§ PROVIDED RECORDS:

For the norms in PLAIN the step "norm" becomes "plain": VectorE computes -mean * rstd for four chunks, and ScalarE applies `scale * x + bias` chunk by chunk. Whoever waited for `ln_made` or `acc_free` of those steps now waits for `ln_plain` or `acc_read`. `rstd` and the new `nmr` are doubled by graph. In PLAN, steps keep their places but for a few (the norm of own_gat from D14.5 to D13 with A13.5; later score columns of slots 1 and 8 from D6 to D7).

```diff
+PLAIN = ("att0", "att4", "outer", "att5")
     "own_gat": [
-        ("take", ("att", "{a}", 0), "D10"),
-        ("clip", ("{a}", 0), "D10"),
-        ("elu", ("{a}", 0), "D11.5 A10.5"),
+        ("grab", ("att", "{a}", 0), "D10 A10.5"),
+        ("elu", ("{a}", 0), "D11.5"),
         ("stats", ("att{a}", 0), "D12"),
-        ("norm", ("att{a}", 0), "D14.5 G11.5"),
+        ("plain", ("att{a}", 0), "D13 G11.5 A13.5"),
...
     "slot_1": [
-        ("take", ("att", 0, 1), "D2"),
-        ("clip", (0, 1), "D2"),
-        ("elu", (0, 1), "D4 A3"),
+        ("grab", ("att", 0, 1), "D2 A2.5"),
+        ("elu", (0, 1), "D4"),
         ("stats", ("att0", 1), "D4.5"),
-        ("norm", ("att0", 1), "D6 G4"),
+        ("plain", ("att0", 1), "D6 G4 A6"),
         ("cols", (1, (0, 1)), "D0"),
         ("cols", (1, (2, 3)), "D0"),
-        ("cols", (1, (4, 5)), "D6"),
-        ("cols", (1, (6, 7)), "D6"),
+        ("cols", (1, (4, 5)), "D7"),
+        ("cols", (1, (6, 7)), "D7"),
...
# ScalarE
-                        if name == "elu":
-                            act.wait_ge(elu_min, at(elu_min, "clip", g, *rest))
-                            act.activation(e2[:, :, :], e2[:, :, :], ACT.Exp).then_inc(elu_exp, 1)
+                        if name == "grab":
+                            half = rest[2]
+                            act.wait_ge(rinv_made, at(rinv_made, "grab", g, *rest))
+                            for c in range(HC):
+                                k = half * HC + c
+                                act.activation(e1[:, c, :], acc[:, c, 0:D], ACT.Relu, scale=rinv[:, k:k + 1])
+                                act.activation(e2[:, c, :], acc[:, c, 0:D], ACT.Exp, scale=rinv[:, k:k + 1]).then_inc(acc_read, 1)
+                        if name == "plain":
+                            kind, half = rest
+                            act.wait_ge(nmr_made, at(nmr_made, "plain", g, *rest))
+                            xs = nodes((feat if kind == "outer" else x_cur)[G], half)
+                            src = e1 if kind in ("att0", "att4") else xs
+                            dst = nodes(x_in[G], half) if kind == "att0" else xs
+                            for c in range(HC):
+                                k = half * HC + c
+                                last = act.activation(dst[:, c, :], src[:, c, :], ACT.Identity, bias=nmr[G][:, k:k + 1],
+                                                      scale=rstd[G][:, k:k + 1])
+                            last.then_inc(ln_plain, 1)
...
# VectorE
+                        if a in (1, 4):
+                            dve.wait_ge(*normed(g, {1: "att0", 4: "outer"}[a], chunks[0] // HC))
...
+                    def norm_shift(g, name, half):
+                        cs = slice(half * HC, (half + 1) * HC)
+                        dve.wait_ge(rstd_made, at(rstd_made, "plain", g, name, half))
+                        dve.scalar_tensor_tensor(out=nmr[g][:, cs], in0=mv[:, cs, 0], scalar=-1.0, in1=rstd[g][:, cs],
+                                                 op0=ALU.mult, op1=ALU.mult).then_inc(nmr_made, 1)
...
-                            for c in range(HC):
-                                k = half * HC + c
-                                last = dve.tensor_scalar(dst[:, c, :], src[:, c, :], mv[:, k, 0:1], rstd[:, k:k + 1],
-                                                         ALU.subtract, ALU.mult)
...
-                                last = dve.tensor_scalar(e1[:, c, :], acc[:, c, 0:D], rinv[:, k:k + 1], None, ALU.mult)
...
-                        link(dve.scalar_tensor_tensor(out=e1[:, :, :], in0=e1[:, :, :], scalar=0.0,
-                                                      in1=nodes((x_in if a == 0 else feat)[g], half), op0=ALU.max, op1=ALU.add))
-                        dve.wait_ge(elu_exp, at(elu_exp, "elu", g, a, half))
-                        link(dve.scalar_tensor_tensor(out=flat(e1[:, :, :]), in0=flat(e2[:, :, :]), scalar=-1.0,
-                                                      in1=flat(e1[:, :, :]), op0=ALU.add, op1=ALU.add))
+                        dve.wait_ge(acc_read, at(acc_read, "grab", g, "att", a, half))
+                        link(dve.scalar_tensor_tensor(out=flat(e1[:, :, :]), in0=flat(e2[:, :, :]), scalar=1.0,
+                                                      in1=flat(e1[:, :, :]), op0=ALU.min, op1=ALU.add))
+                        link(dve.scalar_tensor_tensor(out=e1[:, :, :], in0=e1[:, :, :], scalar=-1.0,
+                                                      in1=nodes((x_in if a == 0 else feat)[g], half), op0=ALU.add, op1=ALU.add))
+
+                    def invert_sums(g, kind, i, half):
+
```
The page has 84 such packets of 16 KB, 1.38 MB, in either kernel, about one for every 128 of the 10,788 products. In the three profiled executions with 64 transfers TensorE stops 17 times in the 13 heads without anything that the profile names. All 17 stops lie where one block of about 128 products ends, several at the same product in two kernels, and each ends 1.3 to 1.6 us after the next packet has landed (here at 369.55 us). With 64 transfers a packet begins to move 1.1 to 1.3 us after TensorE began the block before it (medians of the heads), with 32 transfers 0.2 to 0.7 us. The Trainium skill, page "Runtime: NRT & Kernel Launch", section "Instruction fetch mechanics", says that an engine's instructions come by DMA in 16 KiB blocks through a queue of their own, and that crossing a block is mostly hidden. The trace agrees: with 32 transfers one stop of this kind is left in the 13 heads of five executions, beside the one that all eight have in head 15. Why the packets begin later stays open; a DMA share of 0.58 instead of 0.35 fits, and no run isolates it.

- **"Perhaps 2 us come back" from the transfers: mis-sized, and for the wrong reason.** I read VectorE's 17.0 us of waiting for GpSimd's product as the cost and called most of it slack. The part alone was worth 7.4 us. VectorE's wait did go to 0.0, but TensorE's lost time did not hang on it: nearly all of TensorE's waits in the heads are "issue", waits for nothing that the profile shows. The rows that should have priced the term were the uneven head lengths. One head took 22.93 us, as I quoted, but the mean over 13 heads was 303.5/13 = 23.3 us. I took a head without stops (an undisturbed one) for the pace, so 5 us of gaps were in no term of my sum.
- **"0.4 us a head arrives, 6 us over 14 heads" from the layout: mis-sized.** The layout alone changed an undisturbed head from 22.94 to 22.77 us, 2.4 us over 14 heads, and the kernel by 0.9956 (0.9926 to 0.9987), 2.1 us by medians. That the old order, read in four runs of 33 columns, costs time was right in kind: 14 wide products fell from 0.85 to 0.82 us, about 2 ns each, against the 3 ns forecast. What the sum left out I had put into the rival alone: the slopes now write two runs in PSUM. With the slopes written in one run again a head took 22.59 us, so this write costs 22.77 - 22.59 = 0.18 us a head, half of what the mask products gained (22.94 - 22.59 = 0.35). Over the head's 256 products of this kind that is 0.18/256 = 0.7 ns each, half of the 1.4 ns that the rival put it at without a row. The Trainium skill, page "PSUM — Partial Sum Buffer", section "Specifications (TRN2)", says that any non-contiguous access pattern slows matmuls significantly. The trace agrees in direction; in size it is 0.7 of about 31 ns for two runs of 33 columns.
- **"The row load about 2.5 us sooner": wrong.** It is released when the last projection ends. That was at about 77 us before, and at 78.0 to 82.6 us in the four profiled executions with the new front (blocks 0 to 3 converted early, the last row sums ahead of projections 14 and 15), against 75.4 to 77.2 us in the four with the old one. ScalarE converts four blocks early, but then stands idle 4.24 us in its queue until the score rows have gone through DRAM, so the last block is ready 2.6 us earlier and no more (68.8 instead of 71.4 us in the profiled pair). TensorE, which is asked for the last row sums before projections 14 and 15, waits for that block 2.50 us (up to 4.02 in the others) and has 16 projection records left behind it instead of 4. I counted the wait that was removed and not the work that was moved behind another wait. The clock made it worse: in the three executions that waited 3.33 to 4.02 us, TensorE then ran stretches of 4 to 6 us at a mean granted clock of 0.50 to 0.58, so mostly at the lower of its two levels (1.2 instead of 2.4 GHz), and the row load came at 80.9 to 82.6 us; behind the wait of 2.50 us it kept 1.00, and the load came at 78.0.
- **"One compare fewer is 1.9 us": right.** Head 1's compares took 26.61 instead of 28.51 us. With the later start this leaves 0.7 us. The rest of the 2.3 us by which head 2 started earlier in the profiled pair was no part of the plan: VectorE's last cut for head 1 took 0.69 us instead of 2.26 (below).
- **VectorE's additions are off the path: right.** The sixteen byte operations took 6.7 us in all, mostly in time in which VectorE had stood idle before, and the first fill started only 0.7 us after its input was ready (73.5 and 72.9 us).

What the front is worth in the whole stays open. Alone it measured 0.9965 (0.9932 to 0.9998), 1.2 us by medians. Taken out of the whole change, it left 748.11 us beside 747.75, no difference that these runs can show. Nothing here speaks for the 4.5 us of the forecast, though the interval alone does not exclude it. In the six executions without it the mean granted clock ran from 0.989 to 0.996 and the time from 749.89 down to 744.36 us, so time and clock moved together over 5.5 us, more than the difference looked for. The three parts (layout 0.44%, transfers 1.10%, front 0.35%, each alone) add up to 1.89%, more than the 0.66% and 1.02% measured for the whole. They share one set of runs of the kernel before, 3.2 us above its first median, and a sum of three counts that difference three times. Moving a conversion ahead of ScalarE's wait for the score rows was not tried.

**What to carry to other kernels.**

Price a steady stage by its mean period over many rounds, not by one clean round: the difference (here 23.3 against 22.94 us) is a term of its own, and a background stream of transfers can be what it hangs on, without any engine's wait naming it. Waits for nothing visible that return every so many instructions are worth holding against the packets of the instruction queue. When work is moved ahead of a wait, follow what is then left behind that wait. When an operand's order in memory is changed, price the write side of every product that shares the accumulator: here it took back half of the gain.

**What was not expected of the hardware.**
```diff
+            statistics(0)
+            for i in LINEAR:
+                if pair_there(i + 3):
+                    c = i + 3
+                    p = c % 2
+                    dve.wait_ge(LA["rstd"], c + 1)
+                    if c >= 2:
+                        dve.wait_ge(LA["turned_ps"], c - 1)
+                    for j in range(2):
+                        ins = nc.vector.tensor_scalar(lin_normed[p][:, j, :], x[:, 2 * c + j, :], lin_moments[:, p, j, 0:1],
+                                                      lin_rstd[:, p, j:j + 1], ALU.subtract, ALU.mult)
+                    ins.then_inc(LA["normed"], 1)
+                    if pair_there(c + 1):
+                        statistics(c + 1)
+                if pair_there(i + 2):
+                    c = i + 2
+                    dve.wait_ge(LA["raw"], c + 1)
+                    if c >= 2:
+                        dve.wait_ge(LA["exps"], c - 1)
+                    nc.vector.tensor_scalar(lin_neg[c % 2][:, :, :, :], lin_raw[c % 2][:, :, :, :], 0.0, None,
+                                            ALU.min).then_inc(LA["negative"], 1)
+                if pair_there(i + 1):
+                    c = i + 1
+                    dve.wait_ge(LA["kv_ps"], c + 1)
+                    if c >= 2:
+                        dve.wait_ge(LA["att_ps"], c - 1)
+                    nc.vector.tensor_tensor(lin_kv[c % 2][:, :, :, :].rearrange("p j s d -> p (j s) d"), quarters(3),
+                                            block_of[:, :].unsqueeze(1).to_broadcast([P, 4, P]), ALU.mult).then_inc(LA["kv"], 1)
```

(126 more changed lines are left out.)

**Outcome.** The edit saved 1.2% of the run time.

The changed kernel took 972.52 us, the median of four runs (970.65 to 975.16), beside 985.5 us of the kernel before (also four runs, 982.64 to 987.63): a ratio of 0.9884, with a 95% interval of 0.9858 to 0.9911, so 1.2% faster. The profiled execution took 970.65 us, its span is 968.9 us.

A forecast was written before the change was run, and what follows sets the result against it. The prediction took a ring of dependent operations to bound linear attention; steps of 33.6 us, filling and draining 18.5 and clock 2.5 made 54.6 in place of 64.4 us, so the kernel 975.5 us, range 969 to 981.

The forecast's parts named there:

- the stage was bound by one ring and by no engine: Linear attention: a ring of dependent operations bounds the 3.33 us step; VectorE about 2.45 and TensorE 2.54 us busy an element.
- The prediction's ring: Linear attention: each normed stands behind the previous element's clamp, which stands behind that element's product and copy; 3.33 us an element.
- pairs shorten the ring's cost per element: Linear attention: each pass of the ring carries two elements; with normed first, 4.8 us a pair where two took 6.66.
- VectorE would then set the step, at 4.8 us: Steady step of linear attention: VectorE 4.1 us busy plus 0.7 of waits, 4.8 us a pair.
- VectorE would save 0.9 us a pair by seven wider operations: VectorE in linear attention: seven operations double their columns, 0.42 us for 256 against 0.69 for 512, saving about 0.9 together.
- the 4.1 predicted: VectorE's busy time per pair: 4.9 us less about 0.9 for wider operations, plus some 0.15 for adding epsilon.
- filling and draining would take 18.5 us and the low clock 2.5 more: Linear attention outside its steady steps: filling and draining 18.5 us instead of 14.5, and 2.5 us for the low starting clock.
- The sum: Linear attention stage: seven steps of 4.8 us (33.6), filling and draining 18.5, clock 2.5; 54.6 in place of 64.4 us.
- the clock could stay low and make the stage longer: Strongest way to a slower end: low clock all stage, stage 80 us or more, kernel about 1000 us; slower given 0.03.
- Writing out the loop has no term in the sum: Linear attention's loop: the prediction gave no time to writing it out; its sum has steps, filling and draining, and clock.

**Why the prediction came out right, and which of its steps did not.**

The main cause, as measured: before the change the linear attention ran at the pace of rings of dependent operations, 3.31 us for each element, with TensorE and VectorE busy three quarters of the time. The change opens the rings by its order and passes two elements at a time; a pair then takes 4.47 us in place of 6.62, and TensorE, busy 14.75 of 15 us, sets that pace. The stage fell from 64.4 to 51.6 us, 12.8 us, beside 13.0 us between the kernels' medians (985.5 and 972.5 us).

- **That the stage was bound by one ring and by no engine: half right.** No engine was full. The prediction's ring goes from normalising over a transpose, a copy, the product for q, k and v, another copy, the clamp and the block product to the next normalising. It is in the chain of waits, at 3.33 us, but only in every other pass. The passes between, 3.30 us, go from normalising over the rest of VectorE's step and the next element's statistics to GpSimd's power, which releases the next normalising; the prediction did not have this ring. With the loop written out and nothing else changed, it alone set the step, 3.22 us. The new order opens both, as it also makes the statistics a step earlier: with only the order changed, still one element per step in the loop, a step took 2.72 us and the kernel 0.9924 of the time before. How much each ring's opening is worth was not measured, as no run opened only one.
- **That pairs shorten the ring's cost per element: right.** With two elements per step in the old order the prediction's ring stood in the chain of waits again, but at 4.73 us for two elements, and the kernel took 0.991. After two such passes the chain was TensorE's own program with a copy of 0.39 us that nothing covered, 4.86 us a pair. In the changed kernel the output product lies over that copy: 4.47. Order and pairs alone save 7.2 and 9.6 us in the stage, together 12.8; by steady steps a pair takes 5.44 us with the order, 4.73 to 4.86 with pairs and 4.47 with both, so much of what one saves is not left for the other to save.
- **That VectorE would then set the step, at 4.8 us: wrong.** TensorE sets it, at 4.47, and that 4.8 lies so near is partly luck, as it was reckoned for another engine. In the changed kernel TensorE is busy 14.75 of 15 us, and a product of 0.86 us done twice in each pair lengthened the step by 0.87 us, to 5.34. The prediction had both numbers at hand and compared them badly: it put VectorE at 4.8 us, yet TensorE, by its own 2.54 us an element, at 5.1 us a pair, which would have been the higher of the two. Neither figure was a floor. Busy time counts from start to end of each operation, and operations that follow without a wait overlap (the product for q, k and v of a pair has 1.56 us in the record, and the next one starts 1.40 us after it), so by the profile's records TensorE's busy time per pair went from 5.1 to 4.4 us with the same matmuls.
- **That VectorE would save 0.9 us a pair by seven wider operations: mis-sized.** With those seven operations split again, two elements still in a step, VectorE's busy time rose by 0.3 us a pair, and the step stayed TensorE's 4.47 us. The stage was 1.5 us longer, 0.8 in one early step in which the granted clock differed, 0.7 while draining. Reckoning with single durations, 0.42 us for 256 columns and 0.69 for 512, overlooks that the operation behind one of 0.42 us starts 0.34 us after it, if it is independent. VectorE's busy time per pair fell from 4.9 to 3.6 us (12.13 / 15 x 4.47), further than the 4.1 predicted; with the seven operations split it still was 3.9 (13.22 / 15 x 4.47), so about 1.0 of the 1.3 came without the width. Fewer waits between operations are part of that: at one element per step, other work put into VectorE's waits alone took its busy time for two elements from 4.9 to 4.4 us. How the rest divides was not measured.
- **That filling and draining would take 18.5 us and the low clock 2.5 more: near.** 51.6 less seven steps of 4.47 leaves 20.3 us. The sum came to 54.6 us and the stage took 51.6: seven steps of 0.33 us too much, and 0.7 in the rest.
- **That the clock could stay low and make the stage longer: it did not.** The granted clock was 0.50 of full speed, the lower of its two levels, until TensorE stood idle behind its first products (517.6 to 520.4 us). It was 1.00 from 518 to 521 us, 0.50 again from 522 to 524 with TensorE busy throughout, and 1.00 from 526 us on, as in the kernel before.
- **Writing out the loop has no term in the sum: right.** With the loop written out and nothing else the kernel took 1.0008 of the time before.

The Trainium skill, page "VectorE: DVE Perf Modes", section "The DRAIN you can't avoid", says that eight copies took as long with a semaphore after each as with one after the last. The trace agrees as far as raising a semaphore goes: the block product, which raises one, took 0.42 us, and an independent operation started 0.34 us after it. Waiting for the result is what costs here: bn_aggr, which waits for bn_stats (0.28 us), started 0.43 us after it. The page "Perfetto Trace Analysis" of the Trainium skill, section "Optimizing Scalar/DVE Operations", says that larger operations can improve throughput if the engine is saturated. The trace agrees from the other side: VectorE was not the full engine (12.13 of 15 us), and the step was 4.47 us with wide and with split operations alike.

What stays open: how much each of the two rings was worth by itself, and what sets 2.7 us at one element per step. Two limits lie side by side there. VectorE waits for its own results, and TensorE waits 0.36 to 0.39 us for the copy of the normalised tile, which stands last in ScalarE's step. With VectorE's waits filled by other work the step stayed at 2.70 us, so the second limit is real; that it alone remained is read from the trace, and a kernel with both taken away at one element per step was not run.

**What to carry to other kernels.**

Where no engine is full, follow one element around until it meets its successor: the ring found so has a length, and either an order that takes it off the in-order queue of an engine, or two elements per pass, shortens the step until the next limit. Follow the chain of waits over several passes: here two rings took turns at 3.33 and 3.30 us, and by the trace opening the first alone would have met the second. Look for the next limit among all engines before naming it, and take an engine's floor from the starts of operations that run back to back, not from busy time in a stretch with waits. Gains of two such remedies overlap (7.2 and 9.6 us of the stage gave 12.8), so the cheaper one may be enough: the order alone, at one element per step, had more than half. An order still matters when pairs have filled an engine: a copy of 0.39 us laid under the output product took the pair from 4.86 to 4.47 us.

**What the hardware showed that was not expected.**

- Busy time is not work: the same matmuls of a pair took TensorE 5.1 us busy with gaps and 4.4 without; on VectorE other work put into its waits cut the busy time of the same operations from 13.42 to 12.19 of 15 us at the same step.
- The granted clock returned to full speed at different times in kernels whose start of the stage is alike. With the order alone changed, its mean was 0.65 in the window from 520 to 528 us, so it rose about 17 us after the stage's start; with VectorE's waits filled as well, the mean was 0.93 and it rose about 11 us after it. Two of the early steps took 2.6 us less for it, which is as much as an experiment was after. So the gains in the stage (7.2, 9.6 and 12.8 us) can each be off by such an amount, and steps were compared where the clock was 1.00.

§ TASK TO COMPLETE: From the entries, report every line in which the string "plus" occurs.

§ ANSWER AREA:
- VectorE would then set the step, at 4.8 us: Steady step of linear attention: VectorE 4.1 us busy plus 0.7 of waits, 4.8 us a pair.
- the 4.1 predicted: VectorE's busy time per pair: 4.9 us less about 0.9 for wider operations, plus some 0.15 for adding epsilon.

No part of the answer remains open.